Print, please, the line that contains "L0_ffn_v_w1: float32 [16, 256, 64]" and each line after it to the end of the entries, unchanged and with nothing else.

Extracted data entries
──────────────────────────────

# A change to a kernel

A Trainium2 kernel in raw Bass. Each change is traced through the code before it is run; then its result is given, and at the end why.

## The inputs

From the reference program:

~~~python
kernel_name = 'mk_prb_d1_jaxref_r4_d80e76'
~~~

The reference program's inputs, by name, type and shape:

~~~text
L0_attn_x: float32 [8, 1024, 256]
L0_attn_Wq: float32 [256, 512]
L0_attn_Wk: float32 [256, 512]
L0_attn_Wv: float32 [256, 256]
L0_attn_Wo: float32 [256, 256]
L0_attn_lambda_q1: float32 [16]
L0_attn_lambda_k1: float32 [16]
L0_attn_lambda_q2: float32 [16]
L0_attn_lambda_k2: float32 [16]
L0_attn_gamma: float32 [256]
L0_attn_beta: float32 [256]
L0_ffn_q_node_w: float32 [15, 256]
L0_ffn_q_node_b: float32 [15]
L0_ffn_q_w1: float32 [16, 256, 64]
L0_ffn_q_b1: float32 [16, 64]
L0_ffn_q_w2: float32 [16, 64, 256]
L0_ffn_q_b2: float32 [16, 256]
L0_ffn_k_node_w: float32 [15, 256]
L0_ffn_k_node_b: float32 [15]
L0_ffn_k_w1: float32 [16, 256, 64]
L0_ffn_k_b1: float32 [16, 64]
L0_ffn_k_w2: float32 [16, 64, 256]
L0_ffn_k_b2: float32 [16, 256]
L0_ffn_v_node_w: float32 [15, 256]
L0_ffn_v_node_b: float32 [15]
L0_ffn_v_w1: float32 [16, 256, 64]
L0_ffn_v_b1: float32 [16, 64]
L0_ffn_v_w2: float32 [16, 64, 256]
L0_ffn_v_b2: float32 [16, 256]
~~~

──────────────────────────────

[Response box]:
L0_ffn_v_w1: float32 [16, 256, 64]
L0_ffn_v_b1: float32 [16, 64]
L0_ffn_v_w2: float32 [16, 64, 256]
L0_ffn_v_b2: float32 [16, 256]
~~~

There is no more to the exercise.